Услышав от всадника новость, Афросиб погнал лошадей, уже не заботясь о возке. Он помнил, как кочевники много лет назад осаждали Ильмек. Сейчас воинов там не было, и меланхлены могут попытаться напасть. Тревожно стало на душе, и зачесались старые шрамы. Появилась мыслишка: «Смерть близка…» – и как ни пытался он отогнать ее, другие, вроде: «Успеть бы принести жертву Апи», – возвращали его к одному и тому же предчувствию. Он не страшился смерти, но любил жизнь и с презрением относился к глупцам, утратившим здоровье телесное и просящим богов о смерти.
Фароат уже вынашивал планы отомстить за увечье отца. Мечтал отличиться на войне, разбогатеть. Коня боевого добыть, и может, если повезет, сразить богатого ардара. Юноша не думал о смерти, и молчание учителя воспринимал как должное. Поглядывая на Афросиба, он заметил и задумчивый взгляд, и нахмуренные брови, и сжатые губы, но истолковал все по-своему, как воспоминания о славных битвах, и сам, выпрямив спину, поджал губы, во всем стараясь походить на наставника.
К вечеру они докатили к Ильмеку. Городок встретил их тишиной, даже овцы не блеяли. Ворота со скрипом отворились, и едва возок въехал за них, тут же рабы поспешили их запереть. Афросиб правил к площади. Там Фароат увидел кучу хвороста с воткнутым в нее старым мечом: жители Ильмека готовились к войне и поставили Аресу кумир.

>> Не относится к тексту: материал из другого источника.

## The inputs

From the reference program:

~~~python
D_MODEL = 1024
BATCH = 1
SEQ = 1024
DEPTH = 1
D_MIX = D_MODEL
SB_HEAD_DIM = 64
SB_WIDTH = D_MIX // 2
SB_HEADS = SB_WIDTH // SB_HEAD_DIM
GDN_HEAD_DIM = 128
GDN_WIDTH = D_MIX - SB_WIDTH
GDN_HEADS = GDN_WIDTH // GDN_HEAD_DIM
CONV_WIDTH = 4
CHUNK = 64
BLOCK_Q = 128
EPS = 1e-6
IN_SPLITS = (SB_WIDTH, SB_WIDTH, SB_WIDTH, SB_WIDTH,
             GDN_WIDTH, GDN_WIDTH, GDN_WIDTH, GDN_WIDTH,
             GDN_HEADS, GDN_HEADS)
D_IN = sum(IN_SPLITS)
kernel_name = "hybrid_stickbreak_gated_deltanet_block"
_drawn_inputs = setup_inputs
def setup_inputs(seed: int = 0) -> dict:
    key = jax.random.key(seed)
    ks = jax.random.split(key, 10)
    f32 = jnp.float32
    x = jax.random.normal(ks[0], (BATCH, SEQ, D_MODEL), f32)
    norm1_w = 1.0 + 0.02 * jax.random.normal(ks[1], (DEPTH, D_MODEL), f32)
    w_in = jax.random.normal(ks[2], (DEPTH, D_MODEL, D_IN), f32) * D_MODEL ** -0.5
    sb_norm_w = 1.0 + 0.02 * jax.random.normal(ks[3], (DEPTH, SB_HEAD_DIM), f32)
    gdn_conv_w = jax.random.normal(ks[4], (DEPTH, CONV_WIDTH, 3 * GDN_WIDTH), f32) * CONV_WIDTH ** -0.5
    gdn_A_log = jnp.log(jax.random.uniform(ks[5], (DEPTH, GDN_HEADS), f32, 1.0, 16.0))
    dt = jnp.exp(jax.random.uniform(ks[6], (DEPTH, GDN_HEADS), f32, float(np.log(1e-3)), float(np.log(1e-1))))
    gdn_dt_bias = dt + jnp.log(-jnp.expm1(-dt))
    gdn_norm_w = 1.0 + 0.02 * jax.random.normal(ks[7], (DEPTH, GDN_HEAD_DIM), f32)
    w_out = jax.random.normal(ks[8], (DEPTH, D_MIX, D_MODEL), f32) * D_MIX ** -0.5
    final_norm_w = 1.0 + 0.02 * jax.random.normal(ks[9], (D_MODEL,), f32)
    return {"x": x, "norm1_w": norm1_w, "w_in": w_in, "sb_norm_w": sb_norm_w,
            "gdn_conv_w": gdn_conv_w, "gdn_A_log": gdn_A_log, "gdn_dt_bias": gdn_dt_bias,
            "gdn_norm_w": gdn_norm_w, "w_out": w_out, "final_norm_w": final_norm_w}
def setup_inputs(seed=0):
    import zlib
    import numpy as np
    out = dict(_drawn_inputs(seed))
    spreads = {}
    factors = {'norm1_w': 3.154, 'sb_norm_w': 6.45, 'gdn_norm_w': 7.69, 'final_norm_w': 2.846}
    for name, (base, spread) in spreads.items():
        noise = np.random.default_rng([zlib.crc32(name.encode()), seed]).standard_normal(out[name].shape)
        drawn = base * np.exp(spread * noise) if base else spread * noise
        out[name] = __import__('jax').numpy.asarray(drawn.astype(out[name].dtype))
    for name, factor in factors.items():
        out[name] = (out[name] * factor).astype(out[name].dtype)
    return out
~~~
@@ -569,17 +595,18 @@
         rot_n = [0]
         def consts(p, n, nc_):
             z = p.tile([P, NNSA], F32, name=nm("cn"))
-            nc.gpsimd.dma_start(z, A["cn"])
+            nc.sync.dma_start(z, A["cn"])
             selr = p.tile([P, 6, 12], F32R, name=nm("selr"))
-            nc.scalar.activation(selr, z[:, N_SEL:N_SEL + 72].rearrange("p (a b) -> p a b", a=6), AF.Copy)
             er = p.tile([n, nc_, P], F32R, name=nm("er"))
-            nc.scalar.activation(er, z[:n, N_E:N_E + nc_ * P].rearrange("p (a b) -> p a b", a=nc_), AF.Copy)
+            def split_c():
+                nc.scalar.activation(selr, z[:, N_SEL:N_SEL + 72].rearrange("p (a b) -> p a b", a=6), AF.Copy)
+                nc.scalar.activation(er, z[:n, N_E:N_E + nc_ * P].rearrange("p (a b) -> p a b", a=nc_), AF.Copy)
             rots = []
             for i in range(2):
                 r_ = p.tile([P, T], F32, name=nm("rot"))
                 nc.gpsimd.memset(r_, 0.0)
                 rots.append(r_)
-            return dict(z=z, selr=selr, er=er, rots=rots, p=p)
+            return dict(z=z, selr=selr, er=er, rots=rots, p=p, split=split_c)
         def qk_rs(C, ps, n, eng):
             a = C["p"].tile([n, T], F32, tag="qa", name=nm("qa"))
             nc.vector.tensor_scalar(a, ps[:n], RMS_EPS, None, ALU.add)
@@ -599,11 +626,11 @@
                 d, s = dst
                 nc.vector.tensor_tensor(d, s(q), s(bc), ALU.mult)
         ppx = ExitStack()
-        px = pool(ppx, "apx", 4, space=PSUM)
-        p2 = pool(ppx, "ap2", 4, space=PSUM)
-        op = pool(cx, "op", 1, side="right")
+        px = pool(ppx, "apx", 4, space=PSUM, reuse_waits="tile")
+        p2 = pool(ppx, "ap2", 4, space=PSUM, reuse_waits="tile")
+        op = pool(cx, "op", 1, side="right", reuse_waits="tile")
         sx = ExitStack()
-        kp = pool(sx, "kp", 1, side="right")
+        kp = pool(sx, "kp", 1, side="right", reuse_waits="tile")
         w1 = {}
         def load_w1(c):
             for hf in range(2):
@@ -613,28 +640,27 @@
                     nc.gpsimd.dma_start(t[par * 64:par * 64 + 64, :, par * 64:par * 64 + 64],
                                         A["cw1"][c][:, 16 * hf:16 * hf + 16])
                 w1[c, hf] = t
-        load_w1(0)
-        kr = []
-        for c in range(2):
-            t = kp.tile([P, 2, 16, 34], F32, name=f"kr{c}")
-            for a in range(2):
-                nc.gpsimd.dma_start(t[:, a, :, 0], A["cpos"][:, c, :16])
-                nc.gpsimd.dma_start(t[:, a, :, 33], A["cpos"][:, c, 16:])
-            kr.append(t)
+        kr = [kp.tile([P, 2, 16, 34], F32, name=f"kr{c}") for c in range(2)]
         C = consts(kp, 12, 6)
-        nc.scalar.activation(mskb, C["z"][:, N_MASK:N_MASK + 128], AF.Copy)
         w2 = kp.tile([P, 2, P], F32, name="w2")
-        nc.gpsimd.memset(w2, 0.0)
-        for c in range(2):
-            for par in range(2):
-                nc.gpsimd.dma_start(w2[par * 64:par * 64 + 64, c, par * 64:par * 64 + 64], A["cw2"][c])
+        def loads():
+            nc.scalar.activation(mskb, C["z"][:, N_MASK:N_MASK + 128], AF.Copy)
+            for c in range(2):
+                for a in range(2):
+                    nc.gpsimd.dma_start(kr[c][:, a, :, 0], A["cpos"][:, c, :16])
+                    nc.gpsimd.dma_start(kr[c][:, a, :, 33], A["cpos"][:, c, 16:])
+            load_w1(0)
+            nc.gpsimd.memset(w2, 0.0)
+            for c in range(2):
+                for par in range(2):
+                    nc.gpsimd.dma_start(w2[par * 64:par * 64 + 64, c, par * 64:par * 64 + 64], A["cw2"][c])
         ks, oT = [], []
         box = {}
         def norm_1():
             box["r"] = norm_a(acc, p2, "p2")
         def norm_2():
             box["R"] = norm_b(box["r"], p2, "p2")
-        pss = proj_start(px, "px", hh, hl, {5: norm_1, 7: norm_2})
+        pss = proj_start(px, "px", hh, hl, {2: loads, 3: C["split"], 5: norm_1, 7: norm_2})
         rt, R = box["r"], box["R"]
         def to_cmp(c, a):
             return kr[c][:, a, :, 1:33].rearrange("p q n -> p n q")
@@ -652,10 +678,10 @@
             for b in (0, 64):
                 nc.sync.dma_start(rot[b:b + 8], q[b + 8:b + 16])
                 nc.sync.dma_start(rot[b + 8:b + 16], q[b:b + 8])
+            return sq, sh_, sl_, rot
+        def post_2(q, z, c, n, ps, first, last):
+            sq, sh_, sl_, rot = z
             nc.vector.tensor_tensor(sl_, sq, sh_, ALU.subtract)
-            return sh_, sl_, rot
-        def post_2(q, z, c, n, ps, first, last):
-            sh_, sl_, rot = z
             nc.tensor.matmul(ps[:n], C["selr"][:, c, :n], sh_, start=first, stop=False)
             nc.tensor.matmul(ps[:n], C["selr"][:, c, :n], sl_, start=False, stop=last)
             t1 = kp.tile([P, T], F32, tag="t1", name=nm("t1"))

Остановившись у усадьбы Силака, Афросиб прошептал на ухо Фароату:
– Оставайся тут. Увидишь, хоть и страшна война, но аппетит у наших голодранцев вряд ли пропал от плохих новостей, – он глухо рассмеялся и увел своего коня к валу, где стояли дома воинов.

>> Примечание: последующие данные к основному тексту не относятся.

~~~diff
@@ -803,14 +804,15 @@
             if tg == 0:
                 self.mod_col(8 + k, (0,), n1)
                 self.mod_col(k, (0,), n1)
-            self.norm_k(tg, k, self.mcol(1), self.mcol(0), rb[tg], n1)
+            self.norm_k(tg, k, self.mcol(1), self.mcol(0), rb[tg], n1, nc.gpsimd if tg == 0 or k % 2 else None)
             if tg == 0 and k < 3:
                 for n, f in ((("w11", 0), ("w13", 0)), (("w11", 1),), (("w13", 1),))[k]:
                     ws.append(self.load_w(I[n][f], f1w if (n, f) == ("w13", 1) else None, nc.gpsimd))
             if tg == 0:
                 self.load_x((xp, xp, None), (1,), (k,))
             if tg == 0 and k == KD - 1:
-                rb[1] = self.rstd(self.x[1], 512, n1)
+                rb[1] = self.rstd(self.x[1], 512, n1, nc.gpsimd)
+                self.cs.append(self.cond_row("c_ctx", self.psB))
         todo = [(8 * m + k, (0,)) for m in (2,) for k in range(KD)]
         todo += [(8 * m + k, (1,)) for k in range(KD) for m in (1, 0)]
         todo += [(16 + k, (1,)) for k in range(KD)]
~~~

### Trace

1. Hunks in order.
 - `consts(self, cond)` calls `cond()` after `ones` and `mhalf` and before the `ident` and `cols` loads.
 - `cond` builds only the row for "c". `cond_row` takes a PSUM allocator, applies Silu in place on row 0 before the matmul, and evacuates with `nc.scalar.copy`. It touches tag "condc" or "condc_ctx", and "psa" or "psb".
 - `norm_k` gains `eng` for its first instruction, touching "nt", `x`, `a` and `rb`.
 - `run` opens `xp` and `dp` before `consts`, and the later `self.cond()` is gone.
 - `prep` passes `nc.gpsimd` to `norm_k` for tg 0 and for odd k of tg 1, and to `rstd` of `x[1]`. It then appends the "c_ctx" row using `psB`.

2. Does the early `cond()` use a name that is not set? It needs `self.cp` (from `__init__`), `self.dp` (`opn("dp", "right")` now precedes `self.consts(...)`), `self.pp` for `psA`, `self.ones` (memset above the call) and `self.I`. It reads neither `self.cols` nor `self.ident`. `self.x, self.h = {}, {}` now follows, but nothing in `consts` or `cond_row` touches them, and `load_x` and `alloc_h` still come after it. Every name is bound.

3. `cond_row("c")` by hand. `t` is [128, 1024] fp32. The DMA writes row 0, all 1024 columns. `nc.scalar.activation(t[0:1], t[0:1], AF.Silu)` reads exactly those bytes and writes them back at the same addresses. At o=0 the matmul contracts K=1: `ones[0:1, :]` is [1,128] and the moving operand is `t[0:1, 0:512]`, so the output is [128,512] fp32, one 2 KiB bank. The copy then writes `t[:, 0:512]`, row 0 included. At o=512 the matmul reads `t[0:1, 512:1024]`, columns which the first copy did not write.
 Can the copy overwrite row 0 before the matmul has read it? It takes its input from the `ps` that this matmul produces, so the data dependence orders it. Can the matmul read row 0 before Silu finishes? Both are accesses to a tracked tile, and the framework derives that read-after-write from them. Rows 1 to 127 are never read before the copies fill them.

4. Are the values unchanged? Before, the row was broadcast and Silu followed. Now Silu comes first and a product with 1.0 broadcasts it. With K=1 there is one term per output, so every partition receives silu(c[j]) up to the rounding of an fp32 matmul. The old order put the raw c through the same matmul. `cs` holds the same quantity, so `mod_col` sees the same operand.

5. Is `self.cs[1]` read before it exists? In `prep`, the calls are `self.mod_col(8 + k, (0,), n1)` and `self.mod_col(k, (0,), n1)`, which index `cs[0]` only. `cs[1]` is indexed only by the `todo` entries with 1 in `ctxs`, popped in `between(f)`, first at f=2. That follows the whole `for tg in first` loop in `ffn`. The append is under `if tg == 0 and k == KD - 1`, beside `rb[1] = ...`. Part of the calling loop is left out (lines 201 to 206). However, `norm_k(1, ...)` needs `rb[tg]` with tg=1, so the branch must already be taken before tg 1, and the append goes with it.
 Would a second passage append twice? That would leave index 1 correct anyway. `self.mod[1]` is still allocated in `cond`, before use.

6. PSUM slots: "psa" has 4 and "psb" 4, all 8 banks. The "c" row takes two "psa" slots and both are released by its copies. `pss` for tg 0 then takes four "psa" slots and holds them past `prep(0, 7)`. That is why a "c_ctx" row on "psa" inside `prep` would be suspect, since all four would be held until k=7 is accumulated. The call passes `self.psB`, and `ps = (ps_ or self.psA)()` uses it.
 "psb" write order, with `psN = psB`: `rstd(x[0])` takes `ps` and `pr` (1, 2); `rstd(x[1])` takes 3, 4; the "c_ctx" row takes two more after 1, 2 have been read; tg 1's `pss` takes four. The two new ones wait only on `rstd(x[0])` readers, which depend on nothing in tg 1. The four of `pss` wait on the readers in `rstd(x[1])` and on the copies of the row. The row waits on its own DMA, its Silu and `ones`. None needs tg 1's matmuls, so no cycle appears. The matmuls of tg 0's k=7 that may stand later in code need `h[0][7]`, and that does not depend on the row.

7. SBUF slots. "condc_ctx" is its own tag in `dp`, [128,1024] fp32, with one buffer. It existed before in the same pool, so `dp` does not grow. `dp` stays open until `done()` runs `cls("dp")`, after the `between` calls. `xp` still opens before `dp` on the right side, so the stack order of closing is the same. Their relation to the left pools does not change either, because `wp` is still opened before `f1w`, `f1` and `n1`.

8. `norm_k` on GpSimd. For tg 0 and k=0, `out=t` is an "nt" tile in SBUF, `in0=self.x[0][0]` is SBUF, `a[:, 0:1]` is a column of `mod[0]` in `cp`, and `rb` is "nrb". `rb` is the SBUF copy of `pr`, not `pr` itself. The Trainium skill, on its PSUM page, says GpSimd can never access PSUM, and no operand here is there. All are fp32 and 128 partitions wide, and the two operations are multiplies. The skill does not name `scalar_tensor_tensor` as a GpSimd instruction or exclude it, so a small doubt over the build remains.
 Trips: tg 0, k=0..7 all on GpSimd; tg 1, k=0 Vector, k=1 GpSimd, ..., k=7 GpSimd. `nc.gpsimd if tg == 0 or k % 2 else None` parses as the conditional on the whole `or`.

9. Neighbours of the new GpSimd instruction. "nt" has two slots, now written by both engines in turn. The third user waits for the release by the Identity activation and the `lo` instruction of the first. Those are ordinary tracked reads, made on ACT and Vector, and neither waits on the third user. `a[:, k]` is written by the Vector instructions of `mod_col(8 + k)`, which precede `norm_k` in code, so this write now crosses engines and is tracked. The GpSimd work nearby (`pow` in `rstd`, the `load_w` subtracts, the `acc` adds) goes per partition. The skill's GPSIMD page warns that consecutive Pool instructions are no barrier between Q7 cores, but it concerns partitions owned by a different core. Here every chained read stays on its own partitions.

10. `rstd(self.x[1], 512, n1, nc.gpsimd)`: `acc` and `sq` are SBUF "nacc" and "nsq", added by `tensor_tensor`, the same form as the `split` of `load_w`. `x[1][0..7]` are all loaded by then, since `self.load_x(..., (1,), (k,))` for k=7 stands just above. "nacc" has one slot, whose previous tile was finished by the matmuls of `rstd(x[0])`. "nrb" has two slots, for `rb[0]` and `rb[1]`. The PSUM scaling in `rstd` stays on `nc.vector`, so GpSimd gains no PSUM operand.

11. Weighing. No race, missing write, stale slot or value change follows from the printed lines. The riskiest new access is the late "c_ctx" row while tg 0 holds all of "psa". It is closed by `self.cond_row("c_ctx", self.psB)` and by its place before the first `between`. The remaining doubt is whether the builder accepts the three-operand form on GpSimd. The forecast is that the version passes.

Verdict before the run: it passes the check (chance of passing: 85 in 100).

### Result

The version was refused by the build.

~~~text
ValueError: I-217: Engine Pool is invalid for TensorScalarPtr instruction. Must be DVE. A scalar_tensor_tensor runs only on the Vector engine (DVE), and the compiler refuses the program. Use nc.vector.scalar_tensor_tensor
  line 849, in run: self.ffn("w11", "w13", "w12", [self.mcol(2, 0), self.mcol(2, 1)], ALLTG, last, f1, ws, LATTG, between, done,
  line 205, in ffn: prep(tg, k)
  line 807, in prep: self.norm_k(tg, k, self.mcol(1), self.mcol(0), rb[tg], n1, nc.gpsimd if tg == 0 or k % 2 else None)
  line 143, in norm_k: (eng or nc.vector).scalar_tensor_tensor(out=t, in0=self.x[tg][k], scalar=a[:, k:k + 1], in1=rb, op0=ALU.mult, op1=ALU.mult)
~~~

Учитель оказался прав. Всегда случалось то, о чем он говорил. Первой к возку подошла Ани.
– Апи была добра. Зерно возьмешь? – смотрела с улыбкой, все и так наперед зная.
Фароат погладил палку с зарубками и, стараясь говорить не быстро, ответил:
– Два медимна…
– Давай птицу, зерно отцу отдам.
Фароат улыбнулся и торопливо стал сбрасывать гусиные тушки на землю, не забывая поглядывать на свои руки, чтобы не ошибиться в счете. Закончив разгружать возок, пробурчал:
– Вот…
– Ну, помогай! – приказала Ани и сама подняла за шеи четыре тушки.
Фароат взял шесть птиц и пошел за прислужницей. Вошел в сарай. За плетеной, обмазанной глиной стеной на веревке сушились овечьи шкуры. В углу стояли мотыги, лопаты, рядом – бочка с водою и чурбан, покрытый засохшей кровью. Ани бросила птиц рядом. Фароат, поглядывая на занавешенный дерюгой вход в усадьбу, нехотя бросил свою ношу у чурбана.
– Хочешь посмотреть, как Силак живет? – Юноша кивнул. – Принесем птиц, увидишь, – пообещала Ани.
У возка пришлось задержаться. Фароата там уже ждали подмастерья и рабы ремесленников городка. Обменяв свою добычу, как советовал учитель, он посоветовал тем, кто желал получить еще дичи, дождаться Афросиба.
Когда они вернулись в сарай, Ани, отодвинув занавеску, поманила Фароата.
– А где сам пазака[18]?
Страшно вдруг стало юноше войти в дом вождя.
– Не бойся, как только он узнал, что враги бродят у города, уехал в лес прятаться. Хазии ведь в Ильмеке нет…
– А-а… – только и смог вымолвить Фароат.
Мысли тут же заметались, путая и без того уставшую от счета и торговли голову.
«Разве может вождь так поступить? А кто поведет жителей Ильмека на врагов, если Хазия не вернется, кто соберет бала?»
Высокие стены в доме вождя были увешаны конской сбруей, щитами. Десяток копий подпирал их, а над большим деревянным эллинским стулом висел меч в ножнах. Зачарованный Фароат встал перед ним. И так юноше хотелось взять его в руки, что он не услышал, как за стенами усадьбы закричали женщины, заплакали дети, только страсть звенела в его ушах, стучала в висках кровь. Как долго он простоял у стены, любуясь оружием, спроси кто, Фароат не ответил бы. Наваждение слетело от толчка в спину. Он обернулся и увидел встревоженную чем-то Ани. Она протягивала ему кожаный панцирь-куртку с нашитыми бронзовыми чешуйками и шлем. Доспех тот носить мог только умудренный в битвах воин или вождь, вроде Силака. Увидев в руках прислужницы такое сокровище, Фароат только и смог, что открыть от восхищения рот.